Gott & die lieben Genossen

Die Freizügigkeit der AUGUSTIN-Redaktion in Sachen Rechtschreibung ist legendär. Neben der reformierten, neuen Rechtschreibung wird nicht nur das alte Regelwerk toleriert, sondern auch jedes originelle individuelle Experiment abseits jeder Regel. Wenn unser Lektor urgiert, zumindest innerhalb eines Textes keine Mischkulanz von alter und neuer Rechtschreibung zuzulassen – geschenkt. Wenn aber einer hergeht und sagt, die Rechtschreibreform zerstöre die deutsche Kultur, vergessen wir unsere Gelassenheit. Dann geht uns das Geimpfte auf, und flehentlich wenden wir uns an einen eben Verstorbenen: Ernst Pacolt, steige aus deinem Grab und vaporisiere das Barock!Ernst Pacolt starb am Tag der Sonnenfinsternis, am 11. August 1999, kurz nach Vollendung seines 87. Lebensjahres. Er war der österreichische Delegationschef in der internationalen Rechtschreibreform-Kommission. Ihm ist aber am allerwenigsten anzulasten, dass die neue amtliche Regelung (übrigens die erste Reform seit 1902) so kompromisslerisch ausfiel. Ernst Pacolt stand für das Konzept der gemäßigten Kleinschreibung. Die meisten Mitglieder der österreichischen Delegation unterstützten ihn. Auch die Schweizer. Selbst viele deutsche Sprachwissenschaftler favorisierten bei den Reformgesprächen die gemäßigte Kleinschreibung: Groß werden nur die Satzanfänge und die Eigennamen geschrieben. Der Hauptwiderstand kam von einigen deutschen Kultusministerien. So scheiterte das Projekt der Kleinschreibung.

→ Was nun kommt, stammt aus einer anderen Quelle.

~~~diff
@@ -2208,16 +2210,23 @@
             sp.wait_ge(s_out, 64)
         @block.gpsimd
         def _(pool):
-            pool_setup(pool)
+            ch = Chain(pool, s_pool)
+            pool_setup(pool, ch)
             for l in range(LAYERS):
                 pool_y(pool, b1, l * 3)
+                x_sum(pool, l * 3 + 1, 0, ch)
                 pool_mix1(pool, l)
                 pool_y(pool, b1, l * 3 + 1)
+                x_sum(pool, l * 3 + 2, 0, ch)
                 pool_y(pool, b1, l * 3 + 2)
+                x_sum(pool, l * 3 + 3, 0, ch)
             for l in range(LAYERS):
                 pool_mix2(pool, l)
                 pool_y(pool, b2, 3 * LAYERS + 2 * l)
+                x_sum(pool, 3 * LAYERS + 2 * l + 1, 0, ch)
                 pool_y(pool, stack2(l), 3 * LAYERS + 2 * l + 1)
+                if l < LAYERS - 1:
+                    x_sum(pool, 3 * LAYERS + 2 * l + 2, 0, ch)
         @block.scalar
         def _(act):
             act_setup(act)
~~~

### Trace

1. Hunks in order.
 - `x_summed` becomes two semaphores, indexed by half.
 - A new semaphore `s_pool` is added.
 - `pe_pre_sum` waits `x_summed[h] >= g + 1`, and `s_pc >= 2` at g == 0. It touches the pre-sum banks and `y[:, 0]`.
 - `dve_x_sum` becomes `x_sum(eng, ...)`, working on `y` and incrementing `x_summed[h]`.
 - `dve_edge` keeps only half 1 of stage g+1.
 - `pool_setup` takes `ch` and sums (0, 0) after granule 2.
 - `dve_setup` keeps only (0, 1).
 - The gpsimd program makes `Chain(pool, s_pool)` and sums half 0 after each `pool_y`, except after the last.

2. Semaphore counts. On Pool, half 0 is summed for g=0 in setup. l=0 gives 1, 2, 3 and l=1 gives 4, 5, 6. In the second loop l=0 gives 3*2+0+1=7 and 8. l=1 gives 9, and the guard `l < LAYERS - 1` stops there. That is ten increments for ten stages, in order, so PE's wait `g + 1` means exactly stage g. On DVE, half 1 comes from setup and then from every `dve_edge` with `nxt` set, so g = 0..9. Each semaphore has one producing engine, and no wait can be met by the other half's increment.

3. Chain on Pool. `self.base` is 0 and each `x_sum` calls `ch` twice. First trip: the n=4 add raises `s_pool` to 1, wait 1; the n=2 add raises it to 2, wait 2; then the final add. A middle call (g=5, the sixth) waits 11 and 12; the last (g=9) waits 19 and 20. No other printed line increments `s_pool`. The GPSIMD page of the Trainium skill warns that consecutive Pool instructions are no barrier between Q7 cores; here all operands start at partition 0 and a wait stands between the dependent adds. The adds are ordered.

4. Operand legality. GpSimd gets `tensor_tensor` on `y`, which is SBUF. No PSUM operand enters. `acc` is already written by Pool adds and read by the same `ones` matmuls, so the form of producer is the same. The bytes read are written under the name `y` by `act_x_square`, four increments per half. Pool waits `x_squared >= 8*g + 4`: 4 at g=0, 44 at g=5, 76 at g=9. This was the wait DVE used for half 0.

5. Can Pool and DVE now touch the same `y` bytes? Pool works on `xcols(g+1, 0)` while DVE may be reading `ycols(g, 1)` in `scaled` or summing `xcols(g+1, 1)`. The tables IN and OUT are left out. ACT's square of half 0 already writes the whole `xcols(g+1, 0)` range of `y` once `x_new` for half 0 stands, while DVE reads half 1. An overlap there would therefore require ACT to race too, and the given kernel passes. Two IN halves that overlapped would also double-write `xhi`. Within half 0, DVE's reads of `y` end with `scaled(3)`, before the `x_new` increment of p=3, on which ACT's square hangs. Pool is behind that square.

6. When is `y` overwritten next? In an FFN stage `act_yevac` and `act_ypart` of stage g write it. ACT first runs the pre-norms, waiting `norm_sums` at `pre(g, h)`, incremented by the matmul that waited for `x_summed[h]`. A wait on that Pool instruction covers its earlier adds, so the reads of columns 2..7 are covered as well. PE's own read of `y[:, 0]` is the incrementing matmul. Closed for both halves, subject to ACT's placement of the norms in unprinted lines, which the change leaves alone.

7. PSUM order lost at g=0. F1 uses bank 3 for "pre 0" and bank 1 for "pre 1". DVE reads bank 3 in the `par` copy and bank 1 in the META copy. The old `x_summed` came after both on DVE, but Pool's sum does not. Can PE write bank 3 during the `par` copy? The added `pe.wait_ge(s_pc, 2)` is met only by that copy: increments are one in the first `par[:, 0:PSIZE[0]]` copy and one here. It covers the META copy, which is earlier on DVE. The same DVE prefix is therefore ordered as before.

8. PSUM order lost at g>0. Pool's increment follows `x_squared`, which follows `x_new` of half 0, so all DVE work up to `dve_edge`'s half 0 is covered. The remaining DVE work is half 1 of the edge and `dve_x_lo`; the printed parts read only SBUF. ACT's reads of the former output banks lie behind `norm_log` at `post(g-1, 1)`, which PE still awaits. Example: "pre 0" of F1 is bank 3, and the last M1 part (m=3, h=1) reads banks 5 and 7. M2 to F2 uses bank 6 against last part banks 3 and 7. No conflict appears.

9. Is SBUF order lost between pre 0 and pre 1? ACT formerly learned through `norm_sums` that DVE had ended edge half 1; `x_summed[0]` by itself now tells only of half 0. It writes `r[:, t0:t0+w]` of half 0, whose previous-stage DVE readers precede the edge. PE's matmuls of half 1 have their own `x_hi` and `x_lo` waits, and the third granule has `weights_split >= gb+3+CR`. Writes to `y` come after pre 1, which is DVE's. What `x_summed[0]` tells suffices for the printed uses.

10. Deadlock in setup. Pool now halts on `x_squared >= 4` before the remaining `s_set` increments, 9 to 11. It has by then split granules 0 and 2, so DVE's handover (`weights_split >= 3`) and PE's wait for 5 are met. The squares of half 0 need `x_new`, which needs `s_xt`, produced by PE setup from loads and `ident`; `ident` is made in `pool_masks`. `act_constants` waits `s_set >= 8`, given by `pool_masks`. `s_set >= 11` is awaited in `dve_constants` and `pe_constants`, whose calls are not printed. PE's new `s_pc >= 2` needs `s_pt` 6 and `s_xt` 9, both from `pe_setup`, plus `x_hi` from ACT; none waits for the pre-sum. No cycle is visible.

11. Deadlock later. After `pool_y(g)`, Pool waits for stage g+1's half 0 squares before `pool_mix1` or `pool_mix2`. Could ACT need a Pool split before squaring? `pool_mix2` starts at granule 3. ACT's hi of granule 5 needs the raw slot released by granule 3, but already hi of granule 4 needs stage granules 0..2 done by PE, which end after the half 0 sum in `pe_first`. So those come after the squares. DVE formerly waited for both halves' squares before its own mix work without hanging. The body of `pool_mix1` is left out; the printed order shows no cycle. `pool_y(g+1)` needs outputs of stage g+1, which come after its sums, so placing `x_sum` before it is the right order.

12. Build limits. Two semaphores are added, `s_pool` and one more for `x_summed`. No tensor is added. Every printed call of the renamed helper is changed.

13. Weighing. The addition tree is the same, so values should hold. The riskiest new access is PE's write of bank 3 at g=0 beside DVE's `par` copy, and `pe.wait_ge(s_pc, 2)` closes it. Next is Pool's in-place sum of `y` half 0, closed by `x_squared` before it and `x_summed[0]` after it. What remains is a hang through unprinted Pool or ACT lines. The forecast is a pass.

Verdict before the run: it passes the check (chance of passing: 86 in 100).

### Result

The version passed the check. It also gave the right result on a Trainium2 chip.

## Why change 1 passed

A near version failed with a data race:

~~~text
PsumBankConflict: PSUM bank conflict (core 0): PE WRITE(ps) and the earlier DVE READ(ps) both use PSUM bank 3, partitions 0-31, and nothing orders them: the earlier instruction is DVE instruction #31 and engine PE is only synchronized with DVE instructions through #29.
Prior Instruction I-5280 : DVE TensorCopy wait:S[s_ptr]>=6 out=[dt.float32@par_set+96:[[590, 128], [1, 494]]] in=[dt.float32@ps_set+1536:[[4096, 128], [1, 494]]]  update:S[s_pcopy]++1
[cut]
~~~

Es scheiterte am langen Atem des Barock, könnte man sagen. Seit der Barockzeit wird großgeschrieben, allerdings gab es lange Zeit keine strikten Regeln für die Groß- und Kleinschreibung der Wörter. Großgeschrieben wurde einfach das wichtigste Wort im Satz, also durfte Kaiserin Maria Theresia ohne Angst vor Regelverstoß hinkritzeln: „Meine tochter ist Schön“. Später wurde die Großschreibung der sogenannten Hauptwörter zur Regel – eine Regel, die keine andere Sprache mehr kennt, seit Dänemark im Jahr 1948 die Großschreibung abschaffte.

Der Wiener Lehrer, Lehrbuchverfasser, Sprachforscher und Sprachreformer Ernst Pacolt hatte gegen jedes „Argument“ seiner konservativen Reformgegner eine angemessene Munition. So ätzte er gegen die „Schriftbildbewahrer“:

Die verfechter der grossschreibung handeln oft wie weiland der Völkische Beobachter: Sie stellen behauptungen auf, für die sie jeden beweis schuldig bleiben, und wiederholen sie dann bis zum überdruss … z. b. die, dass das schriftbild nur durch die grossschreibung der hauptwörter im notwendigen ausmass gegliedert würde. Dabei tut man ganz so, als wären die kleinbuchstaben wirklich klein und die grossbuchstaben wirklich die grossen buchstaben in unserem alfabet. Auf den sehr naheliegenden gedanken, die entsprechenden gross- und kleinbuchstaben gegenüberzustellen, kommt man offenbar nicht … Von den 26 buchstaben unseres alfabets haben 12 kleinbuchstaben ober- oder unterlänge, sind also in der gliederungsfähigkeit den grossbuchstaben ebenbürtig … und ein kleinbuchstabe, nämlich das f, verfügt in der schreibschrift sogar über ober- und unterlänge, ist also der grösste buchstabe unseres alfabets. (E. Pacolt, 1965).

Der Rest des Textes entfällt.